*What you are asked to do*
Only the lines below starting at the one that contains "a residual risk." and ending at the one that contains "3. slots(n). n=0" are to be reproduced, exactly and with both ends kept.

(Entries taken from a collection)

···

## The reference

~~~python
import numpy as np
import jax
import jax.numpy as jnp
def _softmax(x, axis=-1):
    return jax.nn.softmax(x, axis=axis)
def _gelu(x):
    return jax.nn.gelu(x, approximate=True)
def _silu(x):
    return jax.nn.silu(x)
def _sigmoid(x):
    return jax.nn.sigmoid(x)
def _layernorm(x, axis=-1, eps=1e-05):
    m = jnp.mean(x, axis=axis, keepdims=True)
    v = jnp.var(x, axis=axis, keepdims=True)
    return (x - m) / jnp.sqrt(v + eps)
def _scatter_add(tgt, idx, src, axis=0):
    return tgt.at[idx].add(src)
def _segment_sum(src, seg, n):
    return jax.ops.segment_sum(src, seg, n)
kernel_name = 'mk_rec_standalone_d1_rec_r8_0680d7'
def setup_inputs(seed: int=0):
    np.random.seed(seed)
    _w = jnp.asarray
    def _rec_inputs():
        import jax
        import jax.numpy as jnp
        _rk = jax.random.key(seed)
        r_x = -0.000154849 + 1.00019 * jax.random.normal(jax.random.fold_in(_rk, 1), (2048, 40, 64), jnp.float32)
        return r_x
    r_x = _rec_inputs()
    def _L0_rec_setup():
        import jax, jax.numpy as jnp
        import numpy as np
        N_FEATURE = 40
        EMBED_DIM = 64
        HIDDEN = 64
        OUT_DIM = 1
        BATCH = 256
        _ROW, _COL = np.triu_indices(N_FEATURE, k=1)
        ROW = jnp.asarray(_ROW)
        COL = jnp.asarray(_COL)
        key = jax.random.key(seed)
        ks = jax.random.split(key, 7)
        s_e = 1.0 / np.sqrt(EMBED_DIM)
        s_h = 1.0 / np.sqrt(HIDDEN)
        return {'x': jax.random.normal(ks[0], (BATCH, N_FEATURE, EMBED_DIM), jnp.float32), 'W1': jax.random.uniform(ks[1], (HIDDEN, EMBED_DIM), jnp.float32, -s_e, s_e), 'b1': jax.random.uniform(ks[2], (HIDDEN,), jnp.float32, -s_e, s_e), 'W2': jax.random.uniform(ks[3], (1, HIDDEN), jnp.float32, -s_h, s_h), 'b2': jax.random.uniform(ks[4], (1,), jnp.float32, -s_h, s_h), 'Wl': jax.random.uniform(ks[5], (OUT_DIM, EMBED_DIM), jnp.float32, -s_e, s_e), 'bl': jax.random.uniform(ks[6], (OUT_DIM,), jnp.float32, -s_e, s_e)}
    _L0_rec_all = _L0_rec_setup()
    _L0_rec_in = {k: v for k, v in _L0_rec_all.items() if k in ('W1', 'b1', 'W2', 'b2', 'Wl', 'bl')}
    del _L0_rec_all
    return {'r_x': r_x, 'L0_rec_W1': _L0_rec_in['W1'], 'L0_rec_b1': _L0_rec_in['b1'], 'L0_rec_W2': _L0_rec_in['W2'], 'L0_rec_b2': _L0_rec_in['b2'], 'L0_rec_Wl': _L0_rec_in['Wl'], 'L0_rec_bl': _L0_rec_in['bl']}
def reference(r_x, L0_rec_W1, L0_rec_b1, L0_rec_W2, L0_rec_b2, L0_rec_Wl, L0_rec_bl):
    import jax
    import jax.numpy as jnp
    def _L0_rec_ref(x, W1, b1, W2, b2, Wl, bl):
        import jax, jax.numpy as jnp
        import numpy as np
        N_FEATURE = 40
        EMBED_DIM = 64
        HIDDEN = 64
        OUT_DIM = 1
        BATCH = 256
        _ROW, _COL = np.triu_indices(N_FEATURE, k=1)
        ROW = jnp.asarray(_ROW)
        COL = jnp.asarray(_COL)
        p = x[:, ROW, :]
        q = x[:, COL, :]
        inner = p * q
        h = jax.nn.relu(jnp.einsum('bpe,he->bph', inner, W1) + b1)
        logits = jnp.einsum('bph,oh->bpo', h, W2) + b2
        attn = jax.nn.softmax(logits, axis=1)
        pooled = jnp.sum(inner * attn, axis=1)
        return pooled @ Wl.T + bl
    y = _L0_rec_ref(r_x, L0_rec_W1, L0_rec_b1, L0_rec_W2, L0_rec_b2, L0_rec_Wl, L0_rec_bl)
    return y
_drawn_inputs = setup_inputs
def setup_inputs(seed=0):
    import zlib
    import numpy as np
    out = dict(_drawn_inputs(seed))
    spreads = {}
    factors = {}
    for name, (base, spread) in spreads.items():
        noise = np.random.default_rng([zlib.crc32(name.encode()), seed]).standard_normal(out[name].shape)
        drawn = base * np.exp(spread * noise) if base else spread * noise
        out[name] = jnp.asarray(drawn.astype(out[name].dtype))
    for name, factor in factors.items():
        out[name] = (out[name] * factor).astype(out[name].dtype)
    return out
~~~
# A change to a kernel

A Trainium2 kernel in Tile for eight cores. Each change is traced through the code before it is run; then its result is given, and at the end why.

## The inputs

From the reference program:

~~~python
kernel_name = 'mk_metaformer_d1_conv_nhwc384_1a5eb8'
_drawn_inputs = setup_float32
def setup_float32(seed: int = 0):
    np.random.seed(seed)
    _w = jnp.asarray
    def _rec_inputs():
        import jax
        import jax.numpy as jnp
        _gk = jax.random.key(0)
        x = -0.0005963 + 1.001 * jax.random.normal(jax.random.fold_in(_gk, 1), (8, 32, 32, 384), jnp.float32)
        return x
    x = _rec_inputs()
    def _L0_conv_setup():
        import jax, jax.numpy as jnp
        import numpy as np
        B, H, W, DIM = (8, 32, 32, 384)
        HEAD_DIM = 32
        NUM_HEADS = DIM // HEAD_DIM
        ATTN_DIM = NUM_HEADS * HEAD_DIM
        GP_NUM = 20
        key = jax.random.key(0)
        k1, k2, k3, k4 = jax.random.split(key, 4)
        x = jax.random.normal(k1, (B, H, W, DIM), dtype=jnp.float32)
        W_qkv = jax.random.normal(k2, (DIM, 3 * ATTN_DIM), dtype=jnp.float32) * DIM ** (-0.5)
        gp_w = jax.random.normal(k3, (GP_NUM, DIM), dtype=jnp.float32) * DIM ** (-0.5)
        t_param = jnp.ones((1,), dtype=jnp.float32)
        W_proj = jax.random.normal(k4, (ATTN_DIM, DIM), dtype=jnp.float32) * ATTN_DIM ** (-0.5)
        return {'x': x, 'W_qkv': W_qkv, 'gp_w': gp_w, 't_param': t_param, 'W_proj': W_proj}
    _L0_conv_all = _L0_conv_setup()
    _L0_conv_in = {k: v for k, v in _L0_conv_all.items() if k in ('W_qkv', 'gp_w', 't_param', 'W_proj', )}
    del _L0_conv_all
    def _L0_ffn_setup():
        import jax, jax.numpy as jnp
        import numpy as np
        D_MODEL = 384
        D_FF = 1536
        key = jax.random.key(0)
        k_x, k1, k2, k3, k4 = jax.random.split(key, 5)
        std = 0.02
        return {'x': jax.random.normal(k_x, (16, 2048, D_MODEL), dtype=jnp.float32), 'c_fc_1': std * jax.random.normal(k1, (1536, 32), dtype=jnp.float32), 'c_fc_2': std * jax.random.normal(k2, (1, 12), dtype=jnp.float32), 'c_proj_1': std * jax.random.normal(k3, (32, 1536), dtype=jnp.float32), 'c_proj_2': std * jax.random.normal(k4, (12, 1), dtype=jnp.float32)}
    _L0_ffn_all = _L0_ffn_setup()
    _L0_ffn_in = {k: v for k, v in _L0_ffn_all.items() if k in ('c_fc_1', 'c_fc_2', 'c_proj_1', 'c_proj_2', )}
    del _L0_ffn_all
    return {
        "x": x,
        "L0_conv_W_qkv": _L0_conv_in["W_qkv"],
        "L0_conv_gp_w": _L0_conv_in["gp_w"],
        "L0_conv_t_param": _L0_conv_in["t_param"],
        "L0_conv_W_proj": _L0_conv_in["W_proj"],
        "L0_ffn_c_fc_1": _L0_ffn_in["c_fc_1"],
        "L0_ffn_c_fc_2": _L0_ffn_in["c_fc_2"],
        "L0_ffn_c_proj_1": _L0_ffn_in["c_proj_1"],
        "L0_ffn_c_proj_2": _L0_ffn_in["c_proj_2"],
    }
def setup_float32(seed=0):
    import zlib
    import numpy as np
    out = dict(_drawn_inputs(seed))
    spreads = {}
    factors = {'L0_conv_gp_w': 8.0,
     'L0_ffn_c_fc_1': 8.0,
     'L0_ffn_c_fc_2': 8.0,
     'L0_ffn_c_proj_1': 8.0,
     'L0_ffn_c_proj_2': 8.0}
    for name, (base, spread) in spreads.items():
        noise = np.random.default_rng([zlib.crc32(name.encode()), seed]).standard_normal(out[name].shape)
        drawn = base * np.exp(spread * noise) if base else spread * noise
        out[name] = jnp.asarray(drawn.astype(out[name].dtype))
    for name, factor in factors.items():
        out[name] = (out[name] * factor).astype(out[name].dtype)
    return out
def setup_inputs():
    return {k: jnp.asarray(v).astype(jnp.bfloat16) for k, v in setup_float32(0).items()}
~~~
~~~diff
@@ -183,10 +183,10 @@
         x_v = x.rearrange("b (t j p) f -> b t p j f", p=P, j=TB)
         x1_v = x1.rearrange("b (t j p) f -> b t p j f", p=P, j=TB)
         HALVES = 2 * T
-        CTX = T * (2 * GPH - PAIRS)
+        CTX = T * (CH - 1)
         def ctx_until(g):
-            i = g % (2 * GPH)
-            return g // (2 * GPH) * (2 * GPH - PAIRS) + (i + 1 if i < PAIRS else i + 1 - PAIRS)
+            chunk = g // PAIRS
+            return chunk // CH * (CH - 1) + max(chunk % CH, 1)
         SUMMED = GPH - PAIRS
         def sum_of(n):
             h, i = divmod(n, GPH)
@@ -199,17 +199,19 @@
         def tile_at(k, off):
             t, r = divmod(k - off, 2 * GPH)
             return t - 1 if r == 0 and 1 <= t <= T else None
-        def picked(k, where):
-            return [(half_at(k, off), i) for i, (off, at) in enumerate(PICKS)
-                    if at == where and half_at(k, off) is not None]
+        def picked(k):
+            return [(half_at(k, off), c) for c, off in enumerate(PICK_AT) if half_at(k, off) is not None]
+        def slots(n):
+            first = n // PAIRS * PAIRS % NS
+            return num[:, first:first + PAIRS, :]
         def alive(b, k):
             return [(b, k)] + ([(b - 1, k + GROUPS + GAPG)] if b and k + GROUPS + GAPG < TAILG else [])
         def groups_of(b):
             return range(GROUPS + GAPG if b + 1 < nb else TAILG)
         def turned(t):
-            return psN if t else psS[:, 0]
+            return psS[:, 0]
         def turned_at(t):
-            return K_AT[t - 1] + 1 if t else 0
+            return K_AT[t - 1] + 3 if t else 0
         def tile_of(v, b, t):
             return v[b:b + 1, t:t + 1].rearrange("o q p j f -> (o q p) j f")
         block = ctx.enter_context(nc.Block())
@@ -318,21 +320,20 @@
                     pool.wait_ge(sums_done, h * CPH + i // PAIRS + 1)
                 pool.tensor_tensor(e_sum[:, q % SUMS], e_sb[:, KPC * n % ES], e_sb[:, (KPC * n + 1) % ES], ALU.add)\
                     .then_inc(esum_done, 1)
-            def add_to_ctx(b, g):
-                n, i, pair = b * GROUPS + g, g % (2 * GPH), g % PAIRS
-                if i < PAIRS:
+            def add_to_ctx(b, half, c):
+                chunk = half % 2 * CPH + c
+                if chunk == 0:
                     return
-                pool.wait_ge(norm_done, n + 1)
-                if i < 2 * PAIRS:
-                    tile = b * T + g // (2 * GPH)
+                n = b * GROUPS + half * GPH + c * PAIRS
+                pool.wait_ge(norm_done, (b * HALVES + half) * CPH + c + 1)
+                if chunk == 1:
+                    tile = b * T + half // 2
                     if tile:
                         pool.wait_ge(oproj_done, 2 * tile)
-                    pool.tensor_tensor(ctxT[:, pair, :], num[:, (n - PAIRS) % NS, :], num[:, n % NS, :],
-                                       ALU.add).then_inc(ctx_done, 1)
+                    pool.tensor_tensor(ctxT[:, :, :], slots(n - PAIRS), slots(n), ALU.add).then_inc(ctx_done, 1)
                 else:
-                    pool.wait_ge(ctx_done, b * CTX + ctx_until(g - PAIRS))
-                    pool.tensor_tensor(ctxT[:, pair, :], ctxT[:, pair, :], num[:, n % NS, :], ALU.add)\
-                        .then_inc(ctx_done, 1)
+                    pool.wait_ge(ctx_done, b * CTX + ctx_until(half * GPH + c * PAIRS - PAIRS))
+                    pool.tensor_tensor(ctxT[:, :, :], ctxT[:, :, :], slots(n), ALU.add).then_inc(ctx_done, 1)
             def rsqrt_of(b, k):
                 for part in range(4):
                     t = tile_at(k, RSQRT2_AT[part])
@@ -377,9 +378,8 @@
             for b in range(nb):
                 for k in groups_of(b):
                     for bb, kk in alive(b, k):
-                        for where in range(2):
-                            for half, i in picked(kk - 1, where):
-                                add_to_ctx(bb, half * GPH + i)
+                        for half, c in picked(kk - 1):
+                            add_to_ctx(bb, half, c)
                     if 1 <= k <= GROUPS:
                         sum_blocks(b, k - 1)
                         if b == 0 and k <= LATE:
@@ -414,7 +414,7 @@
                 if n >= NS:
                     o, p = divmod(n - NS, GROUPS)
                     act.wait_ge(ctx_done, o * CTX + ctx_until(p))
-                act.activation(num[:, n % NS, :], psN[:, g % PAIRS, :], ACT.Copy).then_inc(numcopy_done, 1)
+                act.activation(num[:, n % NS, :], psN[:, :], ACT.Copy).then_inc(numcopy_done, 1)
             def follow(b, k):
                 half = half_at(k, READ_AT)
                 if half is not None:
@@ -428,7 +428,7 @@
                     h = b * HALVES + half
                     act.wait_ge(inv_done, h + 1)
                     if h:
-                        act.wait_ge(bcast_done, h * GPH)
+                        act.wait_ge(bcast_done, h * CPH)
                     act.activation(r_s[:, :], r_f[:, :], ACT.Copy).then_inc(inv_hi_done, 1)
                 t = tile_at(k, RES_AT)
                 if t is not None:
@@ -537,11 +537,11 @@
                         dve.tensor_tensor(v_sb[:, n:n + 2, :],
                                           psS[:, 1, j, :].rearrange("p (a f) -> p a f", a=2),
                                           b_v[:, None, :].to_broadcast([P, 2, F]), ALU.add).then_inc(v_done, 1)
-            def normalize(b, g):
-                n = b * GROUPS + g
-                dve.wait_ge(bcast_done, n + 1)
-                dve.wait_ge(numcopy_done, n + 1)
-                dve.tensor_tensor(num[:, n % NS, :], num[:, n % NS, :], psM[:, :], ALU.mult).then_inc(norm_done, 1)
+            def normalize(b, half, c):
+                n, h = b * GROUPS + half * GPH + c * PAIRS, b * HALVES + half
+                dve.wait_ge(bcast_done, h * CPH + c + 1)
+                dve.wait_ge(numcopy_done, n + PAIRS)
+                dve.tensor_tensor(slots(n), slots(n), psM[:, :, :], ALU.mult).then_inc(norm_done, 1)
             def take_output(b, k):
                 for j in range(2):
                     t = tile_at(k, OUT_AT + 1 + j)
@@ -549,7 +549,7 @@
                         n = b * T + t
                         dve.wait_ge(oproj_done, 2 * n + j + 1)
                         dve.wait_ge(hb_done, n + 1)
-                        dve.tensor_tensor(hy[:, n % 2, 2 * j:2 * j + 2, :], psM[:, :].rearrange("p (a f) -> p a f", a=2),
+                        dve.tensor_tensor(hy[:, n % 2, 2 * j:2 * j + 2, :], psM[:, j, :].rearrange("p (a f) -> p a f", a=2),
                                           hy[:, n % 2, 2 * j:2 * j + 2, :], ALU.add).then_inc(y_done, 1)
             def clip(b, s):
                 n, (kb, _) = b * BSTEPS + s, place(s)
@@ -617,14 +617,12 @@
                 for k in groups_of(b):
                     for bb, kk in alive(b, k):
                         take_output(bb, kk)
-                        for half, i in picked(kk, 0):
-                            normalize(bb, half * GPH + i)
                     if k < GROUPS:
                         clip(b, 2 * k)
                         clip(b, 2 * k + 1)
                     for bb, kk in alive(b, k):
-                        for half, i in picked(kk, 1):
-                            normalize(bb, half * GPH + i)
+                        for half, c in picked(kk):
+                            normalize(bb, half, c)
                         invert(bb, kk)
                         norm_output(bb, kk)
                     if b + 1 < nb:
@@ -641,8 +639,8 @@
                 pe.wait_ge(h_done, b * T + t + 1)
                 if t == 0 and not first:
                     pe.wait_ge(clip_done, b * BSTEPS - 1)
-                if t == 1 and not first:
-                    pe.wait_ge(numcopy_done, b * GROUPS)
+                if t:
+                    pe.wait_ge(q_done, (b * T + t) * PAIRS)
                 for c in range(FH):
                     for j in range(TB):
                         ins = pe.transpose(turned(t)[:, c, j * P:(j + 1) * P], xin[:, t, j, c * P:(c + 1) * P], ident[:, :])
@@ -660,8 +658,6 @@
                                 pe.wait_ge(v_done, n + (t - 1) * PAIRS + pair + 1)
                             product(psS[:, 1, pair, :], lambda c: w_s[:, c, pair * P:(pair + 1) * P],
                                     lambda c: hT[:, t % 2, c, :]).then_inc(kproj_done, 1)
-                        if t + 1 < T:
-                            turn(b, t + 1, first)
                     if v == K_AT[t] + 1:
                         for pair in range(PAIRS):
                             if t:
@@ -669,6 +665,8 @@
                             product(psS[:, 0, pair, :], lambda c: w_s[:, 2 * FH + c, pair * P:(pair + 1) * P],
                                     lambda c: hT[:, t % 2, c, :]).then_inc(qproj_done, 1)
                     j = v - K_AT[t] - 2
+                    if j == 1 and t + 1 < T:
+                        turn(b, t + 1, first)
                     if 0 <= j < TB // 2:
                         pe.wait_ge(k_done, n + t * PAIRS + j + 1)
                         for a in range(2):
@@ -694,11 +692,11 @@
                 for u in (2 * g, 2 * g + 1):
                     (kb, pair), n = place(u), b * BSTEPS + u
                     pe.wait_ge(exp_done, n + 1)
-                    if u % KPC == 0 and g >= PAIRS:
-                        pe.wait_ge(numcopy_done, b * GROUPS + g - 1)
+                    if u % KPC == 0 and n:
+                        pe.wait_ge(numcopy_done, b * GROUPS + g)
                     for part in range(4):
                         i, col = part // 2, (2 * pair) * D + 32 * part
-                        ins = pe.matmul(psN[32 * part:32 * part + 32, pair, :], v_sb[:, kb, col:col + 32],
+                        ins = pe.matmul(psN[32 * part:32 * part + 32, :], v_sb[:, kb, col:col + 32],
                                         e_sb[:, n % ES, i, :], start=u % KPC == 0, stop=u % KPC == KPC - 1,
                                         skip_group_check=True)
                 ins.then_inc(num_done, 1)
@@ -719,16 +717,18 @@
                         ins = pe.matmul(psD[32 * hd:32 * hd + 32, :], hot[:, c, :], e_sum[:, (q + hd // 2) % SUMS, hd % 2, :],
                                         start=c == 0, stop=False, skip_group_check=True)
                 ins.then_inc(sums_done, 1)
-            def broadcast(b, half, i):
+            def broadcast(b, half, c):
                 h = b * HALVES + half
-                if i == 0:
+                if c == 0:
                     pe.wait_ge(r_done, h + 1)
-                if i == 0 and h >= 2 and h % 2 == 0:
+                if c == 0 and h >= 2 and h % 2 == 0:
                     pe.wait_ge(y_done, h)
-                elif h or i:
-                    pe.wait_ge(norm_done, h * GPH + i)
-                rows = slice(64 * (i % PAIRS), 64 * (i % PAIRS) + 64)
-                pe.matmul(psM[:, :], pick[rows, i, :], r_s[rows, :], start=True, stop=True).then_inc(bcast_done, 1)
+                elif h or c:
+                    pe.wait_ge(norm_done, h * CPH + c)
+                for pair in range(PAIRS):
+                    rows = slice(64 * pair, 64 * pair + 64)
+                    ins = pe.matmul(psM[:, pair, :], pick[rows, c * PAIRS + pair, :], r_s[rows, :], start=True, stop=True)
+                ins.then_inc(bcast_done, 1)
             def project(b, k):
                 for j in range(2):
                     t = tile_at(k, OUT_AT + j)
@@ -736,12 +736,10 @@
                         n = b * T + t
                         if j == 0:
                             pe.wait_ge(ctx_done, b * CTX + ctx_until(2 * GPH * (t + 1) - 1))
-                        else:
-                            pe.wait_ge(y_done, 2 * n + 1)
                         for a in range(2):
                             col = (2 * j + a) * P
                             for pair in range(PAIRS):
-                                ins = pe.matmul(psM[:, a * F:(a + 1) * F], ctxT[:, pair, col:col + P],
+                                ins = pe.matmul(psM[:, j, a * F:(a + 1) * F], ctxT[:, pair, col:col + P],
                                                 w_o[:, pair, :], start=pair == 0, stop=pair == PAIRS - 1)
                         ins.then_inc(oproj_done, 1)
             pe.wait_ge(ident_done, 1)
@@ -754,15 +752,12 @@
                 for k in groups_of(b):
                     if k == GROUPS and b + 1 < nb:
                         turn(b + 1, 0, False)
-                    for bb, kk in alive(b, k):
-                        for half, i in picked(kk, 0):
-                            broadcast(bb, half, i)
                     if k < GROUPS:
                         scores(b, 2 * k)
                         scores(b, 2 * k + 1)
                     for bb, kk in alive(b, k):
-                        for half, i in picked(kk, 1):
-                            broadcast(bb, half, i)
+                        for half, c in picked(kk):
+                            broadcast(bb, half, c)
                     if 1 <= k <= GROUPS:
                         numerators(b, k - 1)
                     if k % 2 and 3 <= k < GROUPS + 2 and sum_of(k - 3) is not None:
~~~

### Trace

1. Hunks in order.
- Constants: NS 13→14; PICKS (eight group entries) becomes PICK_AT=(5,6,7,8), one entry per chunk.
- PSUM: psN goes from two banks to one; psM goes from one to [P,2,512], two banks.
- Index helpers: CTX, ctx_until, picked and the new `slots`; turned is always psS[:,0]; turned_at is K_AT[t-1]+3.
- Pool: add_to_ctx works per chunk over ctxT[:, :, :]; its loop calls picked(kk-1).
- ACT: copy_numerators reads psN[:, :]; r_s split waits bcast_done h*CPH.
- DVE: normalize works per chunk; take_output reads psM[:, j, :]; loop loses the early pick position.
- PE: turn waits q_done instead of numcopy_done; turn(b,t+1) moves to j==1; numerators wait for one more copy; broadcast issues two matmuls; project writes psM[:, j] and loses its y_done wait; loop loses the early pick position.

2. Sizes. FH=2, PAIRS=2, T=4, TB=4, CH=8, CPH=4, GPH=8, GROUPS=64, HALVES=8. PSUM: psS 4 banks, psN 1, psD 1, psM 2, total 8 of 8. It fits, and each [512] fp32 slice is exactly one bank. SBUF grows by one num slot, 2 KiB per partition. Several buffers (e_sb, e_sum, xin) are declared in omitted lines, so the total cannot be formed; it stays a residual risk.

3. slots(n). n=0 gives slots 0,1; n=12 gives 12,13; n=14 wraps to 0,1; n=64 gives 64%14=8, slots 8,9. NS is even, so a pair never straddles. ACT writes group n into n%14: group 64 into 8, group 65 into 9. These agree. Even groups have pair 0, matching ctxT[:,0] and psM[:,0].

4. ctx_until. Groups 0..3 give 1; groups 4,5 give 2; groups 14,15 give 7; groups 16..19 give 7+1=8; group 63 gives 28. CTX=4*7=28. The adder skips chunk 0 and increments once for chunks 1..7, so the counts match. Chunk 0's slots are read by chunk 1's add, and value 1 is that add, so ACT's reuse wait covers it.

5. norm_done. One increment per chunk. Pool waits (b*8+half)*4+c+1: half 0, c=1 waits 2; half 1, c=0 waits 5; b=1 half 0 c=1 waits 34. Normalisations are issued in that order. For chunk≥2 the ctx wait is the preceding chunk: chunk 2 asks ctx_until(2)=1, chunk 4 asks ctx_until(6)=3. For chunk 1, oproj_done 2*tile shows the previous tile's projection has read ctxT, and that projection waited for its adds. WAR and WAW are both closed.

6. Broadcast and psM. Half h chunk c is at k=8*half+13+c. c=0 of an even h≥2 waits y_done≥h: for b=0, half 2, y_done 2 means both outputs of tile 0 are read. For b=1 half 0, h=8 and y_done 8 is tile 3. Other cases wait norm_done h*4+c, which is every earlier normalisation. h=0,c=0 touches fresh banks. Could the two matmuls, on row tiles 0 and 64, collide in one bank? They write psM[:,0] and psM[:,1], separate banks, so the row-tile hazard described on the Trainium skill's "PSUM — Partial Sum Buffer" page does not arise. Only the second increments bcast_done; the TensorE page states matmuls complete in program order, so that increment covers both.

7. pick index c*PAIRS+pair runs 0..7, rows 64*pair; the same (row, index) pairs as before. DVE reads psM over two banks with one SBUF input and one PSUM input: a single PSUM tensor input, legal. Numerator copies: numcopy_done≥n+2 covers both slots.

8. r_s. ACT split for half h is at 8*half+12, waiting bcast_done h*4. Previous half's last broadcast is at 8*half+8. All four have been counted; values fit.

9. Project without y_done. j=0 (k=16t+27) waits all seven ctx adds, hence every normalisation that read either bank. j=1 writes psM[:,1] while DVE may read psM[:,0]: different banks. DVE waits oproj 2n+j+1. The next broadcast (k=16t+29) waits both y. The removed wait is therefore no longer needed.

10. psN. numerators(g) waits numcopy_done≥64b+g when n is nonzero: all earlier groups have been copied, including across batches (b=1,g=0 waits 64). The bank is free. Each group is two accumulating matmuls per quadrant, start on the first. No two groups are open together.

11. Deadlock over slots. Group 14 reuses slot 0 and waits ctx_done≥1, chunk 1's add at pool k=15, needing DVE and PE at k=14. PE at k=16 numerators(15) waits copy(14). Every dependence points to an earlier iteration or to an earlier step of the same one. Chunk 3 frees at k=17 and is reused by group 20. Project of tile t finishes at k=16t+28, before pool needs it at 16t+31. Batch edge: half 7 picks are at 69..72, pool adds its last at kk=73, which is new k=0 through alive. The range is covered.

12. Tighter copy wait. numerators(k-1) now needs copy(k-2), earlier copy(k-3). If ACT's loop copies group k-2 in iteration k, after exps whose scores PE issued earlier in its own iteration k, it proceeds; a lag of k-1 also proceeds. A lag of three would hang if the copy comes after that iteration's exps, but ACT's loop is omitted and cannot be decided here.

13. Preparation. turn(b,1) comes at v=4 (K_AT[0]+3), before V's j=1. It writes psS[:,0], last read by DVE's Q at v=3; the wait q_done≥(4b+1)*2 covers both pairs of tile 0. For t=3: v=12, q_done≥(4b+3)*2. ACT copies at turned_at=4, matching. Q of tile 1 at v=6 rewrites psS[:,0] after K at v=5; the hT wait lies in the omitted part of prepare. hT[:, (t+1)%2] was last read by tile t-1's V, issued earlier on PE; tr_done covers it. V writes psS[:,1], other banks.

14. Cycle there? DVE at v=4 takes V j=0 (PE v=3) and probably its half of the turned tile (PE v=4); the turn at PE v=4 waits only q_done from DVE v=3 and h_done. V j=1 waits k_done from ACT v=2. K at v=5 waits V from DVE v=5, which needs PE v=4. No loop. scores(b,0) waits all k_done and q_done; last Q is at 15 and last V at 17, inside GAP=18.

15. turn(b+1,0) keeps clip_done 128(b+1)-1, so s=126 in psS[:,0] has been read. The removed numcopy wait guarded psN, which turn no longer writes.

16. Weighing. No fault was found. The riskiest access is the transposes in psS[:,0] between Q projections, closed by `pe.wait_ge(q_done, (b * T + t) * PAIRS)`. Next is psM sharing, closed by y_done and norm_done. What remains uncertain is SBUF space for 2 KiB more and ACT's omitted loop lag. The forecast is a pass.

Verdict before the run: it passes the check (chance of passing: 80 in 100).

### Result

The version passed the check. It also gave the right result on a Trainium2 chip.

···

*Exercise solution*
2. Sizes. FH=2, PAIRS=2, T=4, TB=4, CH=8, CPH=4, GPH=8, GROUPS=64, HALVES=8. PSUM: psS 4 banks, psN 1, psD 1, psM 2, total 8 of 8. It fits, and each [512] fp32 slice is exactly one bank. SBUF grows by one num slot, 2 KiB per partition. Several buffers (e_sb, e_sum, xin) are declared in omitted lines, so the total cannot be formed; it stays a residual risk.

3. slots(n). n=0 gives slots 0,1; n=12 gives 12,13; n=14 wraps to 0,1; n=64 gives 64%14=8, slots 8,9. NS is even, so a pair never straddles. ACT writes group n into n%14: group 64 into 8, group 65 into 9. These agree. Even groups have pair 0, matching ctxT[:,0] and psM[:,0].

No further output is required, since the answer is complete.